Wednesday, September 04, 2013

What parliaments are there for, cont'd

Mark Reynolds draws my attention to the argument of Ottawa international affairs commentator Philippe Lagassé that the British parliament's rejection of the cabinet's plan to make war on Syria is actually a threat to parliamentary democracy, not the affirmation of it that I was saluting yesterday. Lagassé's argument is here and worth reading, but this is the gist of it:
In simple terms, I’m worried that they’re granting the House of Commons control over executive functions and Crown powers without MPs having to take responsibility for their actions, namely by making a government fall and replacing it with a ministry that can command the support of the House. If the Commons can veto a number executive powers and decisions without withdrawing confidence in the government, I’m concerned that they’re allowing to House to dictate executive decisions without forcing MPs to accept a equal degree of consequence for their choices. In effect, I wonder if the UK is embracing too much check and not enough balance.
 Y'know, I mostly agree with Lagassé on the principles. Ultimately the responsibility of the House is to sustain or throw out governments, not to manipulate policy details and leave the cabinet to carry them out.

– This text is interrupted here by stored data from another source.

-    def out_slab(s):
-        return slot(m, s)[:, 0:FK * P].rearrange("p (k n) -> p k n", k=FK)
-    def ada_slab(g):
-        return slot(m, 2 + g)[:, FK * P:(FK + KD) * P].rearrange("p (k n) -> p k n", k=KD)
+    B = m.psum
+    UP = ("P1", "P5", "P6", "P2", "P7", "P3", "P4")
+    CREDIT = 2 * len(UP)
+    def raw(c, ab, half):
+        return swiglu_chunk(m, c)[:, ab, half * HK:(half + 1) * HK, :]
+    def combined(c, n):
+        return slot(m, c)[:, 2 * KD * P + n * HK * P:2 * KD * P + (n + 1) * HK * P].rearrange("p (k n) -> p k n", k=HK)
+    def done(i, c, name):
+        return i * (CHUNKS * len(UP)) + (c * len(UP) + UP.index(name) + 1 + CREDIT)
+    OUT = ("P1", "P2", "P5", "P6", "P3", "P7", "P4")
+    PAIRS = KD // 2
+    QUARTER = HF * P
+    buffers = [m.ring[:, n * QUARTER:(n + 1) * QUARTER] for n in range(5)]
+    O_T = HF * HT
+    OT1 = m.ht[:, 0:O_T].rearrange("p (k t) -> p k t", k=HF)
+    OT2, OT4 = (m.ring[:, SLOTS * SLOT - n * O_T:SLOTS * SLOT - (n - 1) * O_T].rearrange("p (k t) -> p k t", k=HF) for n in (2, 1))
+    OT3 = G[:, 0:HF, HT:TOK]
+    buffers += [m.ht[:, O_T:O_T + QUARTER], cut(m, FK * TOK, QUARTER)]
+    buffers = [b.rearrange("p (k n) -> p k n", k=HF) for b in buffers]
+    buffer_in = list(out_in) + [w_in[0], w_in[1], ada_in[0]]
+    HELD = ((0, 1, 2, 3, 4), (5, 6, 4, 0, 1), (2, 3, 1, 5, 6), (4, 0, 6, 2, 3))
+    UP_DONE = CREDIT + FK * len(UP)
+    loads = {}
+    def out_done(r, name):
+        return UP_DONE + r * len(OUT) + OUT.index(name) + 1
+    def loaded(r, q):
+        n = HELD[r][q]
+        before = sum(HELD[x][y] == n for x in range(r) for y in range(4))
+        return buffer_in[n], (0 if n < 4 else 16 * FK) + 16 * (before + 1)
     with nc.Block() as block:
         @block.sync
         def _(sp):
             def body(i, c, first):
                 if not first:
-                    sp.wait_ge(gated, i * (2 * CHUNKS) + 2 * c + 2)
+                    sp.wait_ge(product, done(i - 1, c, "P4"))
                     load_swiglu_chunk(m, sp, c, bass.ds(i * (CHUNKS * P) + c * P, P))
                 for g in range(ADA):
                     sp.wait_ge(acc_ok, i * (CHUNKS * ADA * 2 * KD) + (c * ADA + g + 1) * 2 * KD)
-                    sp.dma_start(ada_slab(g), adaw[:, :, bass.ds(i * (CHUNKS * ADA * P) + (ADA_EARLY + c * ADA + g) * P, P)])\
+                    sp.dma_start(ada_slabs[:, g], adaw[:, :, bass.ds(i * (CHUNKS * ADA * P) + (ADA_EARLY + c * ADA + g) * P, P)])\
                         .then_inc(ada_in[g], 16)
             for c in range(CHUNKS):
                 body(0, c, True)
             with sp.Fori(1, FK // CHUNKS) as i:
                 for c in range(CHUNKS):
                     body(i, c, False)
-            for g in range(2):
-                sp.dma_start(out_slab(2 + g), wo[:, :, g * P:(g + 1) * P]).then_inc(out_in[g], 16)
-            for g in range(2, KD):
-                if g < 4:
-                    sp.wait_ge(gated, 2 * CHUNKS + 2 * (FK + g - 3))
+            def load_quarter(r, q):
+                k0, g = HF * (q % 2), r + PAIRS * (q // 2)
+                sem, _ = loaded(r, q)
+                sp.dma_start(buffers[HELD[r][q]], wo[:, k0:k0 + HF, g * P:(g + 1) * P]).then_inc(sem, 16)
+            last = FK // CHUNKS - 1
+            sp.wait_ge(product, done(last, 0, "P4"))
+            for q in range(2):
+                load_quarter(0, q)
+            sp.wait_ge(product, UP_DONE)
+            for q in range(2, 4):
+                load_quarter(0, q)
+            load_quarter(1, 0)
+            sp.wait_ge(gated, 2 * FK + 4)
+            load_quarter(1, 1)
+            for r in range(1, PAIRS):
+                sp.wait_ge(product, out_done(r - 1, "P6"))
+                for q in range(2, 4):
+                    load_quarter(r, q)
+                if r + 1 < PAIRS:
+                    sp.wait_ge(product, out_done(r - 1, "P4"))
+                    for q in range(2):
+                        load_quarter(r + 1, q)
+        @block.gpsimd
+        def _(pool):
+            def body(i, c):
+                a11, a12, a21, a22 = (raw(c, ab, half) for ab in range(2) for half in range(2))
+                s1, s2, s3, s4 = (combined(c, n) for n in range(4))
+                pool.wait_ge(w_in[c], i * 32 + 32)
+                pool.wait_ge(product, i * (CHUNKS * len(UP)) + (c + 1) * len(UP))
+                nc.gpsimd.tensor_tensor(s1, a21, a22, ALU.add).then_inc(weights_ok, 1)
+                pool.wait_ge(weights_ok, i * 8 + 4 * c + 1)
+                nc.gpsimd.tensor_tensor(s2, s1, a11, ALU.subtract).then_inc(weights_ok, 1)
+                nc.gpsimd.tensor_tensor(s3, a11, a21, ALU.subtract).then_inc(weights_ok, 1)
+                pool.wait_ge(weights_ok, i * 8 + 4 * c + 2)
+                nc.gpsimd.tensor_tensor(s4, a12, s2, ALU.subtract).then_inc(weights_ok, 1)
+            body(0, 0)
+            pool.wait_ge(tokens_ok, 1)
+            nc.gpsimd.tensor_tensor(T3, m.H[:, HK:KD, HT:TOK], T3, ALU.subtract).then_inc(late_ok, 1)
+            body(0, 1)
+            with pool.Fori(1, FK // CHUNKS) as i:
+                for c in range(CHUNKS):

A cabinet does have executive responsibilities. The Cameron government might still assert crown prerogative to pursue a war policy in Syria -- thereby putting itself in conflict with the House and probably the public too. And the House would have to either knuckle under or defeat the government.

But there has to be a tension between the government and the house. On matters as momentous as war, a government needs to be able to test Parliament's temper short of triggering a confidence vote. So Cameron asked the House its opinion, got an answer he did not want -- and decided not to pursue that fight any further.  The British house, as I see it, was not usurping the executive role, merely warning the executive it did not like the government's plan, and that if it was pursued there might be consequences up to and including a confidence vote.

"Crown prerogative" is not a blank cheque; the crown has as much prerogative as the house is willing to allow to it. Our Canadian problem is that our docile-to-the-point-of irrelevance caucuses mean the house will grant the leadership ANYTHING. As we just saw in Britain, that isn't the case in real parliaments.